• [PROBLEM DESCRIPTION]: In the records below, find the lines that include "PEld" and copy each.

◆ ◆ ◆ ◆

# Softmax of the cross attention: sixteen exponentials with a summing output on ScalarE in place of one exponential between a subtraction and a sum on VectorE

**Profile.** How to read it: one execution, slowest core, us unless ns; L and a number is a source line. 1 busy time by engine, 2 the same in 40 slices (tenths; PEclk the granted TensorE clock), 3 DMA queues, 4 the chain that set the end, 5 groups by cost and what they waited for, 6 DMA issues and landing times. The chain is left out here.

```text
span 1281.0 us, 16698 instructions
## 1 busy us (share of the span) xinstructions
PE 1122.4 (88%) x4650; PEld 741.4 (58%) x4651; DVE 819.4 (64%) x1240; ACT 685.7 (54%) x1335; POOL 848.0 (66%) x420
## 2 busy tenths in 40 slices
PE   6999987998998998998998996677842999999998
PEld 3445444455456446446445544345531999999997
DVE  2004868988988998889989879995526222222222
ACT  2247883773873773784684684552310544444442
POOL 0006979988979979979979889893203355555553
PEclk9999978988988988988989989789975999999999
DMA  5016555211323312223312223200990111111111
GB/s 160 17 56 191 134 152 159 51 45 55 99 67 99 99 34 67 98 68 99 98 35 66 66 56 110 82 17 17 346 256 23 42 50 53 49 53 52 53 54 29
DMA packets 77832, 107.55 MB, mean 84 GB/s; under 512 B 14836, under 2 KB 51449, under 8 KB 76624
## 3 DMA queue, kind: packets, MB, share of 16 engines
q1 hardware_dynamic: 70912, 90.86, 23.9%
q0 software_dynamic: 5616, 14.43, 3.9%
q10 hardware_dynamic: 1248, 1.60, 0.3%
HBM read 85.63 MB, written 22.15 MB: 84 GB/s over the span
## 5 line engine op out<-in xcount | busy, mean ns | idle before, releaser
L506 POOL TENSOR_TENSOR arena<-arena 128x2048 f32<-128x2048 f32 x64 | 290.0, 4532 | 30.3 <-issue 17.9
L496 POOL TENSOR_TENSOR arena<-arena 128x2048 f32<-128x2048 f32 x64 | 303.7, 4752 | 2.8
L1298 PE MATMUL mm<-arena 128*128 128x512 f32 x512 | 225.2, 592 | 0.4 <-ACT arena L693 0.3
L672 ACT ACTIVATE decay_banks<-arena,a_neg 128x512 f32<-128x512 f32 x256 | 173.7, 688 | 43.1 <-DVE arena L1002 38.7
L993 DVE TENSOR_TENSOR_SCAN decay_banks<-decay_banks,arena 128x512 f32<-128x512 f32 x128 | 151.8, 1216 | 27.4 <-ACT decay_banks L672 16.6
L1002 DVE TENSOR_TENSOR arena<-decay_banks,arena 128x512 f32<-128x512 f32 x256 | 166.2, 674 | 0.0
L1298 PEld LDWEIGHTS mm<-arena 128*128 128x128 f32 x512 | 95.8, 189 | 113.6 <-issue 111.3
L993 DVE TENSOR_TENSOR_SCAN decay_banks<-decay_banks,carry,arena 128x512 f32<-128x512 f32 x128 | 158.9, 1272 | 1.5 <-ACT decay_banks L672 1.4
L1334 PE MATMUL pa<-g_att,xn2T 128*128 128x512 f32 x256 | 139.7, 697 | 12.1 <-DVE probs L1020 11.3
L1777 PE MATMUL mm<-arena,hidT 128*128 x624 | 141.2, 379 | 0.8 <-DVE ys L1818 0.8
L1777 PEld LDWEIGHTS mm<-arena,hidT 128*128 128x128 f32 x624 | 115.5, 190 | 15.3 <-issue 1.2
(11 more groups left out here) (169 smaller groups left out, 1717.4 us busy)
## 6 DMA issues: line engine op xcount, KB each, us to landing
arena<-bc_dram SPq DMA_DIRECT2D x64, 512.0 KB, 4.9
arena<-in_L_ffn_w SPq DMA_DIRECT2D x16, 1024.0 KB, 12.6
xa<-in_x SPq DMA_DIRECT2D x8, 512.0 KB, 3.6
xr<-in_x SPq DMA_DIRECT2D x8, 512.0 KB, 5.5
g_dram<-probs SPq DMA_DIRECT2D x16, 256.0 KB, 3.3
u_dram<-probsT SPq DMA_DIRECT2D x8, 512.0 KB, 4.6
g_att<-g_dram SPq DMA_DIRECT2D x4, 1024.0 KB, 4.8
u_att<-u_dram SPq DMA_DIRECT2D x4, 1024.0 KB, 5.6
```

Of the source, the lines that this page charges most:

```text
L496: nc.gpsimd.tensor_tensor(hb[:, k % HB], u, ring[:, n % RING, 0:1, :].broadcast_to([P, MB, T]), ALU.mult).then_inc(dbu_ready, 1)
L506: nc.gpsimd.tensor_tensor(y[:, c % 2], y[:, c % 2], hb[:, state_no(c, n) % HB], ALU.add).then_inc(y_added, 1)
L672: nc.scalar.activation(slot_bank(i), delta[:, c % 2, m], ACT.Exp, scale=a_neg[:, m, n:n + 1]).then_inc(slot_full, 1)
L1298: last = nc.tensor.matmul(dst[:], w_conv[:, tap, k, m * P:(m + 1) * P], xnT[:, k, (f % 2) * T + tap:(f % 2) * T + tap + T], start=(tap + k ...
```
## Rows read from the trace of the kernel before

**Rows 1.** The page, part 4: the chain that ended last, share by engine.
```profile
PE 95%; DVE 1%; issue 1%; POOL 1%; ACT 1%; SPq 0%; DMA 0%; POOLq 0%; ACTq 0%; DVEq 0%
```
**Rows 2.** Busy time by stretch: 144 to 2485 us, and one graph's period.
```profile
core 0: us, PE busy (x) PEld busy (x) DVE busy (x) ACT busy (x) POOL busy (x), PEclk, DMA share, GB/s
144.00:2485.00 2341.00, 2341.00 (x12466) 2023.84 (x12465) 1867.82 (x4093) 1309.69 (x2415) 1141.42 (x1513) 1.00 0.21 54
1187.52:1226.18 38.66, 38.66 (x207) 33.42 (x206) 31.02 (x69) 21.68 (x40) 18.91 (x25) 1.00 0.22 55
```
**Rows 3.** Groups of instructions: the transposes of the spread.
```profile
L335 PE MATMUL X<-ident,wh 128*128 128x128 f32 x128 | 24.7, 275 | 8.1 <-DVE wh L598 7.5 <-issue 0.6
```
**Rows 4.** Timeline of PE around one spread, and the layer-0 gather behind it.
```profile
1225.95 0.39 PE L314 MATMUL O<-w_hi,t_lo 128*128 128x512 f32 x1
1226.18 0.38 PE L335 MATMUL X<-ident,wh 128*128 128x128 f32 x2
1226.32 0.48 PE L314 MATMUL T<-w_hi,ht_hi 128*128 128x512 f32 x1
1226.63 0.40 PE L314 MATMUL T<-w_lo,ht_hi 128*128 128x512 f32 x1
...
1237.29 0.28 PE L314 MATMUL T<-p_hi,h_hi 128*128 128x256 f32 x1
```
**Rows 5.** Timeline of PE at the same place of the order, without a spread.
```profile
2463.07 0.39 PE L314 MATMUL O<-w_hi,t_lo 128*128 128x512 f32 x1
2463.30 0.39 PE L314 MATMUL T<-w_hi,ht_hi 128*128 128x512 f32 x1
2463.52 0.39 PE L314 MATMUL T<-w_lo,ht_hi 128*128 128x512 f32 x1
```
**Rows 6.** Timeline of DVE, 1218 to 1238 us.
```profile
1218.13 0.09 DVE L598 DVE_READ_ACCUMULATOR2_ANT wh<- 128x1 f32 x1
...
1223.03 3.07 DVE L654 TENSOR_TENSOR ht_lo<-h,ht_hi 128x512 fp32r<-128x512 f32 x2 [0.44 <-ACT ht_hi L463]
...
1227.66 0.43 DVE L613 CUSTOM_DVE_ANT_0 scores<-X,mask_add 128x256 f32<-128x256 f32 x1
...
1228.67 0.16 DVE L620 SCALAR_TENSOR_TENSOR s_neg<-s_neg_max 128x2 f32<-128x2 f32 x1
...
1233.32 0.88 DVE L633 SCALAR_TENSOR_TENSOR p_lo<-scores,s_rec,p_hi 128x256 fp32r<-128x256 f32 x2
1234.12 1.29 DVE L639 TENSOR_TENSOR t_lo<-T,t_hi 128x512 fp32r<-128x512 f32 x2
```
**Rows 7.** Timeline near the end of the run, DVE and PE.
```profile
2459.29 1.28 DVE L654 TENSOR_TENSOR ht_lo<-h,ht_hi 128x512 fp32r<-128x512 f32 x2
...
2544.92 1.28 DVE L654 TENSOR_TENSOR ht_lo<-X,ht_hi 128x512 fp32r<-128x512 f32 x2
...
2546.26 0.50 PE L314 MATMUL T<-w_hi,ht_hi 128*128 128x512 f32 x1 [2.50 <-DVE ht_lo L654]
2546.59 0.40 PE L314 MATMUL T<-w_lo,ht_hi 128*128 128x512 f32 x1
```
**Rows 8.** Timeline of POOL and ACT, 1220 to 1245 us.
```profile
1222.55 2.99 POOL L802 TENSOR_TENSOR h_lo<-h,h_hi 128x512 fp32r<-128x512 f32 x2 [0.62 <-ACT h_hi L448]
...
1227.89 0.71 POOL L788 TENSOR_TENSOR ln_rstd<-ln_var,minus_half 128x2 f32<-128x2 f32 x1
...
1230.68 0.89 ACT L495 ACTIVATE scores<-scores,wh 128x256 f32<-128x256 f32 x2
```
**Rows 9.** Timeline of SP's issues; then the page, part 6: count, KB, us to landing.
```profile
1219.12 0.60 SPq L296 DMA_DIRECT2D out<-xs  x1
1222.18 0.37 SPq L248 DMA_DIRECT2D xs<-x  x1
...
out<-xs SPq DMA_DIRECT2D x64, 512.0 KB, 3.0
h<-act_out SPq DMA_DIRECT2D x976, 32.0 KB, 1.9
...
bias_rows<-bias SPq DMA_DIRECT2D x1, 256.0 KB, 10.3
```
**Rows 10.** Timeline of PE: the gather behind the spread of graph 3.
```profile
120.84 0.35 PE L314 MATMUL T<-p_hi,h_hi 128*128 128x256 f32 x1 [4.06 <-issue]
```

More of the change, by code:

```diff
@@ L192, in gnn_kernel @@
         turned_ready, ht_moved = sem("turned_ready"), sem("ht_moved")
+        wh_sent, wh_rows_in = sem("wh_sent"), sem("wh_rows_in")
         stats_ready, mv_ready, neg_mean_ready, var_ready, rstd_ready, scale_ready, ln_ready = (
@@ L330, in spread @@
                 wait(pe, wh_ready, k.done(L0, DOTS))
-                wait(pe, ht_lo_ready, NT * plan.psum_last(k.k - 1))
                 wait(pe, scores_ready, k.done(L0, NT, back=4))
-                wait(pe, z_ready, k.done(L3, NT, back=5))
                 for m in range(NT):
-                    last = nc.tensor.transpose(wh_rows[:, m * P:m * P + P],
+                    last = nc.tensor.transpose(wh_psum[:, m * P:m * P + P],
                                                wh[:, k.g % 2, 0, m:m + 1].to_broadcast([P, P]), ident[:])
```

◆ ◆ ◆ ◆

• [ANSWER BELOW]:
PE 1122.4 (88%) x4650; PEld 741.4 (58%) x4651; DVE 819.4 (64%) x1240; ACT 685.7 (54%) x1335; POOL 848.0 (66%) x420
PEld 3445444455456446446445544345531999999997
L1298 PEld LDWEIGHTS mm<-arena 128*128 128x128 f32 x512 | 95.8, 189 | 113.6 <-issue 111.3
L1777 PEld LDWEIGHTS mm<-arena,hidT 128*128 128x128 f32 x624 | 115.5, 190 | 15.3 <-issue 1.2
core 0: us, PE busy (x) PEld busy (x) DVE busy (x) ACT busy (x) POOL busy (x), PEclk, DMA share, GB/s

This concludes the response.